После взятия Гельсингфорса исход в очередной русско-шведской войне был предрешен.
Глава 6
Юг Урала
12 октября 1762 года
Ерофей Трофимович Лихатов сидел за огромным дубовым столом, который уже сам по себе, в регионе, где и дубов-то нет и сплошная степь, являл собой признак богатства и чуть-ли ни символ власти. Лихатов был уже изрядно пьян, но продолжал играть роль самодержавного господина. Его окружение подобострастно взирало на венценосную особу и вторило лжецу, так ярко исполнявшего свою роль. Лишь один из присутствующих, Кучукбай, предводитель всех степняков-бунтарей, не скрывал своего раздражения от творящегося вокруг.
Еще три месяца назад Лихатов появился на границе киргизо-кайсатской степи и башкирских кочевий. Статный, рослый мужик лет сорока, с искривленным носом и намечавшейся пролысиной на макушке, начал повсеместно утверждать, что он Иоанн Антонович, не император, но брат и верный соратник русского самодержца Петра Федоровича. Сначала слова очередного самозванца звучали робко, неумело, он терялся в собственной лжи, но интуитивно находил нужные доводы, использовал индивидуальный подход к каждому сомневающемуся.
Вместе с тем, Лихатов долго не мог снискать хоть какого-то уважения среди казаков, башкир и кайсаков. Некоторые даже специально приезжали в городок Волковское, чтобы посмотреть на юродивого и посмеяться с его заявлений. Два знакомства Ерофея Тимофеевича предопределили его дальнейшую судьбу. И из объекта для смеха и издевательств новые знакомые стали «создавать» легенду на основе народных чаяний и веры, корректируя легенду и образ Лихатова, все больше становившегося Иоанном Антоновичем. Первым. Кто задумался над словами Лихатова, был Кучукбай, который лихим набегом своего отряда в пятьсот человек захватил форпост Волковское. Нет, вождь башкир не поверил в истинность слов самозванца, но почуял, что, прикрываясь благовидной идеей, он, мститель, мечтавший превратиться в палача для русских, может сделать больше, чем сейчас только лишь одним, пусть и крупным отрядом.

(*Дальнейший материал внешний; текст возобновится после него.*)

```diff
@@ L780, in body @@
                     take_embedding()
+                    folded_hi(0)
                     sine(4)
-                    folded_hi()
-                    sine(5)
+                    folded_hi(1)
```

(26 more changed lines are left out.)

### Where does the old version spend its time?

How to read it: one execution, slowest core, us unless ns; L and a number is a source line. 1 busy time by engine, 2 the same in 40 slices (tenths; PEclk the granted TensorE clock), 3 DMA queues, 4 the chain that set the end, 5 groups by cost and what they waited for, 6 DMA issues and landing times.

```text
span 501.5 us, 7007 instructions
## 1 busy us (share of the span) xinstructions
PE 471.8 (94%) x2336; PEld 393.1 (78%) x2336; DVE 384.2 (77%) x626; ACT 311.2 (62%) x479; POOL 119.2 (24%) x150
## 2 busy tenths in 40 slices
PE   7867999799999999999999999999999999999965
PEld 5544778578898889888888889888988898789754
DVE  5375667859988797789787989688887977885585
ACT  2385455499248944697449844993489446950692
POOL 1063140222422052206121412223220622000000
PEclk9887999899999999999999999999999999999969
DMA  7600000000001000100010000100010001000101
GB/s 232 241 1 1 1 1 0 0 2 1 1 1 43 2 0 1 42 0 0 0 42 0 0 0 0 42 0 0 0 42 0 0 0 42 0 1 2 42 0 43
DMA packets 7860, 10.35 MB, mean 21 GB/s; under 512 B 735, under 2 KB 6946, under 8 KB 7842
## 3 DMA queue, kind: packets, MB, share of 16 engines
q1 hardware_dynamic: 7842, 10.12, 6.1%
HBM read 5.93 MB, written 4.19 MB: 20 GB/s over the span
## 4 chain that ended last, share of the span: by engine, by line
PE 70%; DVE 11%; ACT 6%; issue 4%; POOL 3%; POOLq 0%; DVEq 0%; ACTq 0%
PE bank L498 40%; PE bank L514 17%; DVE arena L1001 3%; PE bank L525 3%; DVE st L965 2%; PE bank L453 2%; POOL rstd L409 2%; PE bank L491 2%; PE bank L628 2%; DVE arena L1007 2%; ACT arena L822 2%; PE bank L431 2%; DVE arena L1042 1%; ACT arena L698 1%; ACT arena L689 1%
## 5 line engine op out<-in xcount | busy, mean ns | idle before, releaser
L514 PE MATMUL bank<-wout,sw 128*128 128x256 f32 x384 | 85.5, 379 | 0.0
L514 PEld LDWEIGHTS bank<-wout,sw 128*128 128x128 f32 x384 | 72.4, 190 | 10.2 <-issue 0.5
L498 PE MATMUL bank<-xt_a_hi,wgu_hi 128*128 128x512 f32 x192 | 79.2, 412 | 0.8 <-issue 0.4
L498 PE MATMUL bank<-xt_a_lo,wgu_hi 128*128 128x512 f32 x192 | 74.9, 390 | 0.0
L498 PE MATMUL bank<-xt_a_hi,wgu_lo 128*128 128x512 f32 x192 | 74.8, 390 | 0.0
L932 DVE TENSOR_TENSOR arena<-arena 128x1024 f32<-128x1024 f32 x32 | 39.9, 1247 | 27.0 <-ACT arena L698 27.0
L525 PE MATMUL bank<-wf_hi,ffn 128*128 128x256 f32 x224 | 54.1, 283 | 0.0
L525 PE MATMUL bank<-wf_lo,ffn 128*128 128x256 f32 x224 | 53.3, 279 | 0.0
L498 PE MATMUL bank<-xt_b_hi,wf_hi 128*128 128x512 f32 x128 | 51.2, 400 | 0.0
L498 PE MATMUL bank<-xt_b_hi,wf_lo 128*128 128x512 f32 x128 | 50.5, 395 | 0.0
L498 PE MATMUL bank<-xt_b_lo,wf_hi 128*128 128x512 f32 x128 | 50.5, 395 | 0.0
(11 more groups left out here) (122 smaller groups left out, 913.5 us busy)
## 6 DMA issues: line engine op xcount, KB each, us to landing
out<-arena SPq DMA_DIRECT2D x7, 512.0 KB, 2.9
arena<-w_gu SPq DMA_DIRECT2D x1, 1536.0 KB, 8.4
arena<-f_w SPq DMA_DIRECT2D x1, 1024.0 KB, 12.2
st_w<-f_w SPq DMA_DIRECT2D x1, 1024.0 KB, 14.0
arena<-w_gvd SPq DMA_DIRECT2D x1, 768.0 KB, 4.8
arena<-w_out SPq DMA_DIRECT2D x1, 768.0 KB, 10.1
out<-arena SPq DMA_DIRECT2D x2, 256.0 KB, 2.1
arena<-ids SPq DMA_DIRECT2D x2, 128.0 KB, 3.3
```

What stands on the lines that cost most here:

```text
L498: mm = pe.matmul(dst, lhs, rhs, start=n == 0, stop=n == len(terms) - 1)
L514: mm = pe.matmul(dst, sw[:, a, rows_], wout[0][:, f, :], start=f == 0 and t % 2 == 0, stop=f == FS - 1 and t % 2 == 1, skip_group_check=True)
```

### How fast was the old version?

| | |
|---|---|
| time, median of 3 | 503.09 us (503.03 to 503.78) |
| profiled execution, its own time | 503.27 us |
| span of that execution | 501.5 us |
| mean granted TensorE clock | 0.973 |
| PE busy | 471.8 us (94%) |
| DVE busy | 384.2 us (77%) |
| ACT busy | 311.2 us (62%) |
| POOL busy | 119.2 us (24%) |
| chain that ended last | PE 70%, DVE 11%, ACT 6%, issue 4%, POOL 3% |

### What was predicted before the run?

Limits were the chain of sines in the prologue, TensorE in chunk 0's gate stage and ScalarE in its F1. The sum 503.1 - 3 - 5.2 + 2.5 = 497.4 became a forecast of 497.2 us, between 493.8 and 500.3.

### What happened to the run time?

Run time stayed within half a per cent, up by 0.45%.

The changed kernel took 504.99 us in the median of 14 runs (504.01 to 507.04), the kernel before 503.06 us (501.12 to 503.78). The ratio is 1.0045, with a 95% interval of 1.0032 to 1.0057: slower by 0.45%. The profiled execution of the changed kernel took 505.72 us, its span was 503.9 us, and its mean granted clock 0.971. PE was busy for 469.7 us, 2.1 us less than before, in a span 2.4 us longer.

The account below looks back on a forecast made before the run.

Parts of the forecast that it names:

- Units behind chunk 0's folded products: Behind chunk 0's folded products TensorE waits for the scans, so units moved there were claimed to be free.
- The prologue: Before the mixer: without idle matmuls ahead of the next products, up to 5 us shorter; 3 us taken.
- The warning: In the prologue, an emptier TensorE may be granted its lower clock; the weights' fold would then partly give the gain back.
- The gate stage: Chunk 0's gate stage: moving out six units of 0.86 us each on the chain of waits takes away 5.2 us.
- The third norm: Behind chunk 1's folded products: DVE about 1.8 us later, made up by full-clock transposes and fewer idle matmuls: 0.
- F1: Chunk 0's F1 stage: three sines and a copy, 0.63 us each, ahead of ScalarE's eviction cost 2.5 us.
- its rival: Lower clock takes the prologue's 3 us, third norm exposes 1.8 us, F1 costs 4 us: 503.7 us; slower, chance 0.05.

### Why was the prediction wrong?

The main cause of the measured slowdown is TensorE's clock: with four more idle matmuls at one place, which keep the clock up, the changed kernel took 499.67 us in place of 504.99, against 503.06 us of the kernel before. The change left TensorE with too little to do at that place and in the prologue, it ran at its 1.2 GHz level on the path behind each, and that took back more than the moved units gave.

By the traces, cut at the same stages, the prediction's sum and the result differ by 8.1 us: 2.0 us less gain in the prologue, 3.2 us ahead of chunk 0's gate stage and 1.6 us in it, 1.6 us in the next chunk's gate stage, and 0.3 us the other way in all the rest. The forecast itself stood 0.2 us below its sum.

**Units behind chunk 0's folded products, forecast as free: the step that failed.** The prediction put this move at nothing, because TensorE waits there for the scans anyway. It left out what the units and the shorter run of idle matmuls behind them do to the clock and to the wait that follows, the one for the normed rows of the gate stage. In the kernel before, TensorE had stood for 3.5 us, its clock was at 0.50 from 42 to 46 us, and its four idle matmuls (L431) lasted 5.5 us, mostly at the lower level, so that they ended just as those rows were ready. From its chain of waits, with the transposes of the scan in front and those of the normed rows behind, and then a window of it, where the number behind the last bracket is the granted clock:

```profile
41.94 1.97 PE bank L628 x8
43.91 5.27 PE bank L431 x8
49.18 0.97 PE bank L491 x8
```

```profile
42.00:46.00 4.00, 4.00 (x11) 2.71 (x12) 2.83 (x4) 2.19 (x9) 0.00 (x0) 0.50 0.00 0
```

Кучукбай был одним из тех вождей башкир, который никак не мог примириться с системой государственного управления и откровенно презирал Россию [один из вождей восстания башкир в 1750-х годах]. Когда в Оренбург прибыл Неплюев Николай Иванович, сын Первого министра Российской империи, башкиры, кайсаки, киргизы, да и казаки, несколько лет присматривались к новому хозяину Южного Урала. И, если казаки в большинстве своем приняли младшего Неплюева, то башкиры постепенно, со все нарастающей дерзостью пробовали Николая Ивановича на прочность. Сын — не отец.
Николай Иванович оказался человеком менее решительным и жестким. Он больше занимался тем, что собирал местный фольклор и коллекционировал различные артефакты и исторические источники, вступив в Русское Географическое общество. Николай Иванович даже имел одну публикацию в научном журнале [Николай Иванович Неплюев в РИ так же занимался историей, когда был губернатором в Оренбурге].
Поэтому и казаки, и помещики, как представители степных народов, пошли на углубление своих застарелых конфликтов, понимая, или, скорее, чувствуя, что наказаний последовать не должно, по крайней мере, столь жестких, как могло быть при Неплюеве-отце.
Одни помещики, пользуясь тем, что территория кочевий кайсаков еще больше отодвигается на юг, стали прирезать участки земли. Тихой сапой, километр за километром, но земли осваивались, возделывались и крепостными, и вольными, и конно-механизированными станциями, которых в регионе было уже две. Степь вынуждено смещалась и тем самым нарушались договоренности.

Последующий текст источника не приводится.